DH also has a final salary pension for 18 years (again no idea what’s in it) plus a smaller pension his employer pays into around 3K a year - that’s worth about 40k.

We have 26k in Premium bonds, 10k in a year ISA and about 10k in cash savings in a current account.

We are due to Inherit about 30k in the next few months.

Dh is getting tired of shift work, we’d love him to reduce hours or even retire.

I don’t think we’re going to have a huge retirement fund looking at the figures.

What should we prioritise? We like small holidays a few times a year. We save about £600 a month but we spend a fair bit on holidays and weekends away (life can be too short)

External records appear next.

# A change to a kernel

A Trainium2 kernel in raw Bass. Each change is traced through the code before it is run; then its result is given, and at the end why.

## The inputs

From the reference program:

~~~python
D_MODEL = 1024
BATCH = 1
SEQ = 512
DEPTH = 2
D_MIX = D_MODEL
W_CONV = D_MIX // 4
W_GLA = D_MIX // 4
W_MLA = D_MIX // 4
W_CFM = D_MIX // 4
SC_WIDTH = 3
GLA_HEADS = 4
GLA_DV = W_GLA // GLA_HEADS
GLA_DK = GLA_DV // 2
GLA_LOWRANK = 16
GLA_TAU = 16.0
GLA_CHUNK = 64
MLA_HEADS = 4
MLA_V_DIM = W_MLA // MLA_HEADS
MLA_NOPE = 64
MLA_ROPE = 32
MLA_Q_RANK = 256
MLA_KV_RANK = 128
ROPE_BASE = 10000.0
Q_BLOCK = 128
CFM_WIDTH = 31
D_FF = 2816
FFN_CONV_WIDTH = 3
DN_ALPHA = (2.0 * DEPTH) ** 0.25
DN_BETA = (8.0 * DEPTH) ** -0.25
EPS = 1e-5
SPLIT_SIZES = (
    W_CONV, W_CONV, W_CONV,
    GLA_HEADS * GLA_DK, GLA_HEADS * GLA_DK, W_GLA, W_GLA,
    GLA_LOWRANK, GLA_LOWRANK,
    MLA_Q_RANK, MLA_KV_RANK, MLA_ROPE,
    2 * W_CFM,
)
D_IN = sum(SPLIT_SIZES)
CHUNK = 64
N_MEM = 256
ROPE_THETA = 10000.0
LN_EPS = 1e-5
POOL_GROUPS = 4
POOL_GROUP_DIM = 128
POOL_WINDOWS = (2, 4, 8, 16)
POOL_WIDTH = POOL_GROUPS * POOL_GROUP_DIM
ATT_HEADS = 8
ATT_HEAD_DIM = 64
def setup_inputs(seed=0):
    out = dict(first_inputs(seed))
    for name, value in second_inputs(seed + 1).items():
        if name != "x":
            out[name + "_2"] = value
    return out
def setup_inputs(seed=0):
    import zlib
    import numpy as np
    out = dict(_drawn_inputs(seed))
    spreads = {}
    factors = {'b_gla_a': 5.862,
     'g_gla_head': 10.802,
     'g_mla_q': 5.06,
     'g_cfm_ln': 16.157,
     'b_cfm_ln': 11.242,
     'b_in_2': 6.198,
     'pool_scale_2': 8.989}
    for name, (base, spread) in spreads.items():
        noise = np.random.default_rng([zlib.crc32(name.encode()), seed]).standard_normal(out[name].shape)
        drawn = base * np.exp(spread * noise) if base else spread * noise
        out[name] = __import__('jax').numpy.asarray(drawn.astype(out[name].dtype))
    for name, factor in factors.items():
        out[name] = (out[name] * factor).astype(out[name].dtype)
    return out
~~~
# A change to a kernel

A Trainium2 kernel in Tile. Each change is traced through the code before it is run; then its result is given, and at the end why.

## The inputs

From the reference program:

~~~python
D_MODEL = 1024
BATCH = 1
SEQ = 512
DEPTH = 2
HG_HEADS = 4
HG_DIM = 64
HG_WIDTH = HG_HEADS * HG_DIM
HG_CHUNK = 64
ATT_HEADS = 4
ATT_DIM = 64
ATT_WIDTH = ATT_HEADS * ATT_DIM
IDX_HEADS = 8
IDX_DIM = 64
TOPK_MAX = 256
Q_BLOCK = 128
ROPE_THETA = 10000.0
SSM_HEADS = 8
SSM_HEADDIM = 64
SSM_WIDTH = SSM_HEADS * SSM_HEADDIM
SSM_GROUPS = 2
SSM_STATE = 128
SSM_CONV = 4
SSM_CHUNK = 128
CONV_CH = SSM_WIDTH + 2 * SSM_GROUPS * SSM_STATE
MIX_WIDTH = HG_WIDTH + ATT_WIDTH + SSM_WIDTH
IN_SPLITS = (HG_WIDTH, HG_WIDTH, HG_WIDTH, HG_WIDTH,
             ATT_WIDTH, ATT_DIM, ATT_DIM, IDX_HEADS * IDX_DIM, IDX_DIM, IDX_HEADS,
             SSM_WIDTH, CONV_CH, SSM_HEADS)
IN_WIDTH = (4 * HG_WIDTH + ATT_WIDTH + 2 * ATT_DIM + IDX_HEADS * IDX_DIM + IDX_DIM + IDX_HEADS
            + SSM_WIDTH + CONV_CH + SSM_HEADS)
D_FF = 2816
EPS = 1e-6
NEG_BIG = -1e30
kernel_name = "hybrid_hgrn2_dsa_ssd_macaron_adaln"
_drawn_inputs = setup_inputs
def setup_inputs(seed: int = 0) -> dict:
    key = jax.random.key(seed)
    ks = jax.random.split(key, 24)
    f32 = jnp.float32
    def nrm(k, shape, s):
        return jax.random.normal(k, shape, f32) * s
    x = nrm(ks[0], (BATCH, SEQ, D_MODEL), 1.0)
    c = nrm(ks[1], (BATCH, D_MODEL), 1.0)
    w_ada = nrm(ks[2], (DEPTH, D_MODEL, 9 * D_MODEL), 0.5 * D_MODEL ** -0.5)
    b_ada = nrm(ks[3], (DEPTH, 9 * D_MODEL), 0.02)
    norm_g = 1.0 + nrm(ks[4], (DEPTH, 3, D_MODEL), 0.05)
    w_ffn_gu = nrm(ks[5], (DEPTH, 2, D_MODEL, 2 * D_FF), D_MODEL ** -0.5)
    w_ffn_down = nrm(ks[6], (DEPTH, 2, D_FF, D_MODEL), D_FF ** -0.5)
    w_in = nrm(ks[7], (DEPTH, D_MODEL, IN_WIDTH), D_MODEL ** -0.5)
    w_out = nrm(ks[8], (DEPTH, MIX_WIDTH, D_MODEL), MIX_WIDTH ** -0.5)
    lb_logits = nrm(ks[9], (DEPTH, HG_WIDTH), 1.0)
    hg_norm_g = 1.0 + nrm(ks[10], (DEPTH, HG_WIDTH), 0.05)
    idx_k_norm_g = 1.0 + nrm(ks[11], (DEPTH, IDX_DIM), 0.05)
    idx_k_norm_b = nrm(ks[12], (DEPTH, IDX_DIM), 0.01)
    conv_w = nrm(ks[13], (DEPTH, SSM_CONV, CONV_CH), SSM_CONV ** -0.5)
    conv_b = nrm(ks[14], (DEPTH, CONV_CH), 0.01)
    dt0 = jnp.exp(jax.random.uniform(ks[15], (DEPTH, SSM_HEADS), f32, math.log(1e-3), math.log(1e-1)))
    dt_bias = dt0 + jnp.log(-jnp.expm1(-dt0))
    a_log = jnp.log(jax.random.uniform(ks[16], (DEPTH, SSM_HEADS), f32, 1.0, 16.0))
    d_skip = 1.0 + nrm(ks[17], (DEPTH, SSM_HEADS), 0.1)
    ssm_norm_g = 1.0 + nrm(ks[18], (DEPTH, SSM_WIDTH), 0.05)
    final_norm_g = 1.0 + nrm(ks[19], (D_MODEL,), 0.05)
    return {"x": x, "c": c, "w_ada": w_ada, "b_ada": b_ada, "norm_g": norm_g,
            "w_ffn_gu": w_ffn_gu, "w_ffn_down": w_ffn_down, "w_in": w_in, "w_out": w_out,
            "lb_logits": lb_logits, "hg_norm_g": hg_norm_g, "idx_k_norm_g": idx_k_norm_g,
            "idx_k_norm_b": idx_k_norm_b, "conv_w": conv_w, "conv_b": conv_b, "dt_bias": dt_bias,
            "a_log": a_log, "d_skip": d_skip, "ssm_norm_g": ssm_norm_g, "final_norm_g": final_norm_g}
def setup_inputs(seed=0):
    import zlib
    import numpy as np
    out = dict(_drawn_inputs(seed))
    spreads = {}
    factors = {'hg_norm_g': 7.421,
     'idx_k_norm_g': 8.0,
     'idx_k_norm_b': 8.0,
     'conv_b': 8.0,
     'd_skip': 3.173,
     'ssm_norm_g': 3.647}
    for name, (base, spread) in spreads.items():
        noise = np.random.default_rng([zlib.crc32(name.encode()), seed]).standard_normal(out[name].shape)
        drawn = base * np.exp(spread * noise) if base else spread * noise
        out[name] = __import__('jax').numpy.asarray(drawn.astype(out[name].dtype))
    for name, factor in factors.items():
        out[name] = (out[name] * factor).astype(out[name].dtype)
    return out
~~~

Any advice please? What should we do with the 30k? Top up the premium bonds to max? Put into an ISA? We might downsize a bit in a few years. I just feel we aren’t making the most of managing our money.

OP posts:
NoBinturongsHereMate · 20/01/2024 14:06

To make a plan, you need to be more certain about where you are starting from. Check your state pension forecasts and find out how much is in the final salary pensions (and what age you can take them).

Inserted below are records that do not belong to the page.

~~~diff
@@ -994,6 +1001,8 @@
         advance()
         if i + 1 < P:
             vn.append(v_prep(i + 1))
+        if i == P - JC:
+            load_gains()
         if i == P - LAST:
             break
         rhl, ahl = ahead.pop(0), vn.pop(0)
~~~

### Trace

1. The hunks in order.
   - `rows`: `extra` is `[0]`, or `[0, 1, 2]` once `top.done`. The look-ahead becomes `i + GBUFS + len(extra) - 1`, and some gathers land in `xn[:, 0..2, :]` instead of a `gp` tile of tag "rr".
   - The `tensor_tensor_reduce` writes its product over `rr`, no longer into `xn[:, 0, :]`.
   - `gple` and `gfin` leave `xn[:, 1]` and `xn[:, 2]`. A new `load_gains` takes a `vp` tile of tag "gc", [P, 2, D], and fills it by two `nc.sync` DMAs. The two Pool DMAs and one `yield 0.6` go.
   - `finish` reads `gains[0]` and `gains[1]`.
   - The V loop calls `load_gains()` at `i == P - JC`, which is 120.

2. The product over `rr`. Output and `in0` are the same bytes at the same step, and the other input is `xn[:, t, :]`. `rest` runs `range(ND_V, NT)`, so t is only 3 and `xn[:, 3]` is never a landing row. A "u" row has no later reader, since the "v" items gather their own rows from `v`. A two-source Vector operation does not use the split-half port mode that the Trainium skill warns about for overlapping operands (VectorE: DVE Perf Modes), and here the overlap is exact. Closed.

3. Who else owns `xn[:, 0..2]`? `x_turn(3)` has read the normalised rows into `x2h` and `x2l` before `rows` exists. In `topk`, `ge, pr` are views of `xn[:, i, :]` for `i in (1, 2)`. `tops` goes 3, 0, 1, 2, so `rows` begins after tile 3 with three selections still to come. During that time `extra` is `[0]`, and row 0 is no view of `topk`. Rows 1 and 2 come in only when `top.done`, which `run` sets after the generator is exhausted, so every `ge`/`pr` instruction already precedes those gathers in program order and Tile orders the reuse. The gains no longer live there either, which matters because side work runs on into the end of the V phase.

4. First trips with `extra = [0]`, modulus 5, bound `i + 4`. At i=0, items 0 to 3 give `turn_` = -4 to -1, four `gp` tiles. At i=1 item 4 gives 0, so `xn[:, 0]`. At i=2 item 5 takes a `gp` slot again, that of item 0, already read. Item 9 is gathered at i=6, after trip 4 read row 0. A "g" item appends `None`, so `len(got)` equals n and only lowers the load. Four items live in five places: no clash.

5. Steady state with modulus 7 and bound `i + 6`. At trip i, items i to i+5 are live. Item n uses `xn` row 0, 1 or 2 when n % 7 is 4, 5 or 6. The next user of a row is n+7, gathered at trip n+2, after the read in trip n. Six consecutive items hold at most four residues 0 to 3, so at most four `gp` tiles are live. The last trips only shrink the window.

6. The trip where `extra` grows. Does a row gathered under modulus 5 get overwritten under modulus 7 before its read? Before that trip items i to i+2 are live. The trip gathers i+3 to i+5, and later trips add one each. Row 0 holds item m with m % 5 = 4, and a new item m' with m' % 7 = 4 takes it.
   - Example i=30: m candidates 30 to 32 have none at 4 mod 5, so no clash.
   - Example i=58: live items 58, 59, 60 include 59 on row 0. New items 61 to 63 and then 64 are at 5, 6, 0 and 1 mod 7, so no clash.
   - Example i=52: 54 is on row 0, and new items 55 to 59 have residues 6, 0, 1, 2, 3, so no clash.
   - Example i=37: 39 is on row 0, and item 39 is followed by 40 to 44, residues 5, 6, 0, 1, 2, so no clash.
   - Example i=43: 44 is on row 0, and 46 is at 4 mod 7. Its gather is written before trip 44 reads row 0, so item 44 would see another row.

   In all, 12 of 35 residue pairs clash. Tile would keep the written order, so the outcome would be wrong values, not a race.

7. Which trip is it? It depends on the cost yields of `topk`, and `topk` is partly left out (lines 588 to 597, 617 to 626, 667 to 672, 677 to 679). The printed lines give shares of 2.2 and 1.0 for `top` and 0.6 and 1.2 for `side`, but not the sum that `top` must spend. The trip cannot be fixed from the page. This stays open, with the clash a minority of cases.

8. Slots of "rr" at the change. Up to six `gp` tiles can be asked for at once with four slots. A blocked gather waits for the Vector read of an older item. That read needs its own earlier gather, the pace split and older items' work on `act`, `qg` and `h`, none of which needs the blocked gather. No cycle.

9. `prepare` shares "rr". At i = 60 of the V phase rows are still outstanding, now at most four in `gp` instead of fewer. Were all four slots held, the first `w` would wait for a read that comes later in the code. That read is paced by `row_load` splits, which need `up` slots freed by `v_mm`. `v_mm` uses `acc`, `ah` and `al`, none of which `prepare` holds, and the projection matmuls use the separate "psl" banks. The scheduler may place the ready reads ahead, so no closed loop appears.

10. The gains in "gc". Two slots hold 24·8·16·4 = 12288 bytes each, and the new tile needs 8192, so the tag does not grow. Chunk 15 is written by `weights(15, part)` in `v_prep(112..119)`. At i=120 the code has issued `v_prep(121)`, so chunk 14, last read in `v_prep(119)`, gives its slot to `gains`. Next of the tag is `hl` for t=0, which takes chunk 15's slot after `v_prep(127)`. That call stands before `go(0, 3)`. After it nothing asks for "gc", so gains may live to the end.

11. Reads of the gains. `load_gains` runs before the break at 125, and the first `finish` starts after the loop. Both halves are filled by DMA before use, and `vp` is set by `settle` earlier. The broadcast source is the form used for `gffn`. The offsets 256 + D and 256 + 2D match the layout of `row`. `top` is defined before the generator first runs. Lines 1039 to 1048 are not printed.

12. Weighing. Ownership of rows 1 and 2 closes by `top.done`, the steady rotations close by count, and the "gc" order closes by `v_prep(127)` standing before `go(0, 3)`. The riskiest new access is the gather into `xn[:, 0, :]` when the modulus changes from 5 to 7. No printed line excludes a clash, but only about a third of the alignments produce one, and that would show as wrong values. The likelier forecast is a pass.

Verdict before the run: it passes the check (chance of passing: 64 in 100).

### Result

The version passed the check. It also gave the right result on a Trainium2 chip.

Pensions or ISA (do you currently have a cash one, stocks and shares or both) are likely to be the best options for a lump sum investment. Premium bonds are an OK place for an emergency fund because of the easy access, but the return isn't great.

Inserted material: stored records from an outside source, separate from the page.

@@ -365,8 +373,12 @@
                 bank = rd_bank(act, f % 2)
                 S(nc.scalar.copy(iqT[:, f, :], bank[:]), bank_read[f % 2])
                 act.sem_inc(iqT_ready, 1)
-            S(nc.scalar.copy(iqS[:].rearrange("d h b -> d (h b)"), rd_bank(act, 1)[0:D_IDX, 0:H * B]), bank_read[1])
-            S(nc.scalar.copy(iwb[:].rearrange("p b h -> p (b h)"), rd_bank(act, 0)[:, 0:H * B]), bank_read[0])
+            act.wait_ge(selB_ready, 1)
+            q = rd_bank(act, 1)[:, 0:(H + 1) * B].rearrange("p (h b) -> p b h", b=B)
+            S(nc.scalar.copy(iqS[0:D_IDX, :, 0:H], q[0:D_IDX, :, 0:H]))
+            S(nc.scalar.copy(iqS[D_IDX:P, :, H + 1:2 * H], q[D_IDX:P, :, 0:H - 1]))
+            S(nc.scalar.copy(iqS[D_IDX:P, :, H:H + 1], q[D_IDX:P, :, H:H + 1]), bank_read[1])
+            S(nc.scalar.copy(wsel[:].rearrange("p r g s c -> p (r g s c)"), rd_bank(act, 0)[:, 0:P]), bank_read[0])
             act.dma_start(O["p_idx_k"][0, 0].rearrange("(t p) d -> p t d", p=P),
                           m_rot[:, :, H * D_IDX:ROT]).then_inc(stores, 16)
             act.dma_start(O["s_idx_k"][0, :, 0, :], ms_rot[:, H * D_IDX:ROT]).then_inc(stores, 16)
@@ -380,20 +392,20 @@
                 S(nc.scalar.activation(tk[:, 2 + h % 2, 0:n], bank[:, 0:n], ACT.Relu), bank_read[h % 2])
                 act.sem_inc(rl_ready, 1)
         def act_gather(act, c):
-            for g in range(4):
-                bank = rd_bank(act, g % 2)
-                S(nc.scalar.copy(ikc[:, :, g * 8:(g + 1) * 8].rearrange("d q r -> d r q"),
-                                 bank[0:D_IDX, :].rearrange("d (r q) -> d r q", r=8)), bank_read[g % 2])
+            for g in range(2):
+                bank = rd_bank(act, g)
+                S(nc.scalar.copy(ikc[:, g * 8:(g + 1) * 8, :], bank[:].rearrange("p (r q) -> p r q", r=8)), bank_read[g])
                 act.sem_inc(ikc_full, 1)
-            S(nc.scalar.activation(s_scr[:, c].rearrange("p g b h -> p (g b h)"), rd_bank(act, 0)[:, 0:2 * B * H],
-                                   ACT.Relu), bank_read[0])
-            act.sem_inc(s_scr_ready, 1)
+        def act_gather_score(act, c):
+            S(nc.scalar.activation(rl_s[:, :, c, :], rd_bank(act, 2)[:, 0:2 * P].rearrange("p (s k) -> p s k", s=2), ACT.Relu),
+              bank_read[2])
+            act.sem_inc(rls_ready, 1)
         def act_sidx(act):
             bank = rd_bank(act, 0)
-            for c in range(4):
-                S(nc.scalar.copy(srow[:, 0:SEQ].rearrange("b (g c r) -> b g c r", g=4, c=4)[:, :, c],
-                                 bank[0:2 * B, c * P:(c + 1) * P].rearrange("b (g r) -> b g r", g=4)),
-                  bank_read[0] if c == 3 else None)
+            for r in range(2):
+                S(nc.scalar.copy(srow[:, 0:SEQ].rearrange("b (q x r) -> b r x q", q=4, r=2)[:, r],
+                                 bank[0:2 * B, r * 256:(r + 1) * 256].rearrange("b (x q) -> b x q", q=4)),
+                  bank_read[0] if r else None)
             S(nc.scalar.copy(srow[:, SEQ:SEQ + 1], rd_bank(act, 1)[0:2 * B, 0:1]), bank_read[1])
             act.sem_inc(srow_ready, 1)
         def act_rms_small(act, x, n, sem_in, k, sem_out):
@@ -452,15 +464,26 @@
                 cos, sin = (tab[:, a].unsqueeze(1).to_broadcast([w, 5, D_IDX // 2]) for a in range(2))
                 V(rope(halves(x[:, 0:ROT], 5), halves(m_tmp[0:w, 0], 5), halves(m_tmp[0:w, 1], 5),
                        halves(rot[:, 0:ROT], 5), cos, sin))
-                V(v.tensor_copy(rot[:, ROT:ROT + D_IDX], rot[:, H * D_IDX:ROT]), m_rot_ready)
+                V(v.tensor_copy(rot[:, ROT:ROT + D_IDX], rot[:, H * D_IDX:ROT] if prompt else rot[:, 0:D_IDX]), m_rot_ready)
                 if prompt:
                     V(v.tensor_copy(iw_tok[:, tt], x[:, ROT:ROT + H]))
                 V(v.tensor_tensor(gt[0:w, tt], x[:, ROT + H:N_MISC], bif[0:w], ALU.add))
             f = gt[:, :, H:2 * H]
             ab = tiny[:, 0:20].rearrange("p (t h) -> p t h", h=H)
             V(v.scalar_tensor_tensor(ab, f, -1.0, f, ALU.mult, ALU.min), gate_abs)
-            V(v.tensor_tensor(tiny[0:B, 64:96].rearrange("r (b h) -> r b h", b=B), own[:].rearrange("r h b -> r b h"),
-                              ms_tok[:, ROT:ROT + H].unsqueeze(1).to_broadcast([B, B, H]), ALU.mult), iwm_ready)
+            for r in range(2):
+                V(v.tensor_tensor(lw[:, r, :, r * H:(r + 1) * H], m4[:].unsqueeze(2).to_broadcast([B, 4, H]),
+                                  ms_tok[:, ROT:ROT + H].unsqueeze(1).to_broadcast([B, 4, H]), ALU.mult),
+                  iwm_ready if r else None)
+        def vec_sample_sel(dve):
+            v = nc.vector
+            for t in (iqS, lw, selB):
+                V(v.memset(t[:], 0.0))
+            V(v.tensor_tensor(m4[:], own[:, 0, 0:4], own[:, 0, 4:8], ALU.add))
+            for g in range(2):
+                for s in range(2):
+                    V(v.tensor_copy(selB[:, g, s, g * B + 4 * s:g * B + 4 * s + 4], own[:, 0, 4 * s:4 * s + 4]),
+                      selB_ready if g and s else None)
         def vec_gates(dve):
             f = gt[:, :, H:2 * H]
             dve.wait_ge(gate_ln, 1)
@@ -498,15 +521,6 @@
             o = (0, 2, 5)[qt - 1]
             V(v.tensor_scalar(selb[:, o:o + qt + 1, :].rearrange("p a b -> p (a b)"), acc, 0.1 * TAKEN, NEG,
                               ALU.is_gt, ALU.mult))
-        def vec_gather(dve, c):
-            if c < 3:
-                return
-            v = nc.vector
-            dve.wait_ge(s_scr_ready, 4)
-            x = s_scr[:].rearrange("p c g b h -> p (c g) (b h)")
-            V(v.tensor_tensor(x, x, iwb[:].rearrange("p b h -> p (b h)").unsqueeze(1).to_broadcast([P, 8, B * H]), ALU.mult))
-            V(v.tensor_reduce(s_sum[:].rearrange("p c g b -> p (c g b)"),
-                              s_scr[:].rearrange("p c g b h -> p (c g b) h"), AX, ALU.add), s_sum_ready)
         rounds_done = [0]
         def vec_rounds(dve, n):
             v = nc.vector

EdgarsTale · 20/01/2024 14:18

You really need to know what annual amount you’ll be getting from your DB pensions. It’s hard to plan without knowing this. I get an annual statement which tells me what I’ll get at retirement age. Do you not get this?

I pay extra into my work DB pension for tax reasons, so you could do this.

Snowflake760 · 20/01/2024 15:10

You are unlikely to get a ‘value’ from the defined benefit scheme. Instead they’ll tell you what your pension will be per year at age X with a lump sum of Y. As pp has said this will normally be in an annual statement of benefit (I think they save the term ‘value’ for when you need a figure for valuations eg in a divorce). Depending on the retirement age of these schemes, you may wish to see how you are impacted if you take them early (a reduction will be applied) or late (you’ll get more)

You should also get a statement of how much is in the defined contribution scheme . As these work like a saving plan you don’t get a reduction/increase in the same way you do for a defined benefit. Once the money is gone, it’s gone. I believe the general rule is 4% a year withdrawal will allow the capital to stay intact.

Finally get a state pension forecast which will tell you what you’ll receive at what age and if you need to top up any contributions.

NoBinturongsHereMate · 20/01/2024 17:53

you may wish to see how you are impacted if you take them early (a reduction will be applied) or late (you’ll get more)

Depends on the scheme. All reduce for taking early, but in some you don't get more for taking it late.

Chewbecca · 20/01/2024 18:00

Focus on understanding the final salary / DB pensions first.
Don't try to understand the 'pot size', find out how much they will pay per year and from when. E.g. will they pay £6,000 per year, index linked from age 60?
Also check your state pension entitlement on gov.uk. Don't make any assumptions about your entitlement, the only way to know is to log in and obtain your personal forecast.
You then want to get an idea of how much income you will need in retirement and the years between now and retirement - potentially for you (adult children and no mortgage?) those outgoings might not change too much?
You can then do a model of income per year and outgoings per year. Don't forget tax.
Then you can play around with this model, see if you could retire earlier, see how much top up from savings / other pensions you need per year. See what happens if you reduce your income.
Hope that makes sense. Have a go.

forcedfun · 20/01/2024 18:07

I think the obvious answer is that there are some quite substantial missing pieces of information - you need to contact all the pension schemes and find out exactly what you have.

The two final salary schemes are likely to pay a reasonable amount.

And could your husband shift job or reduce hours as a halfway house?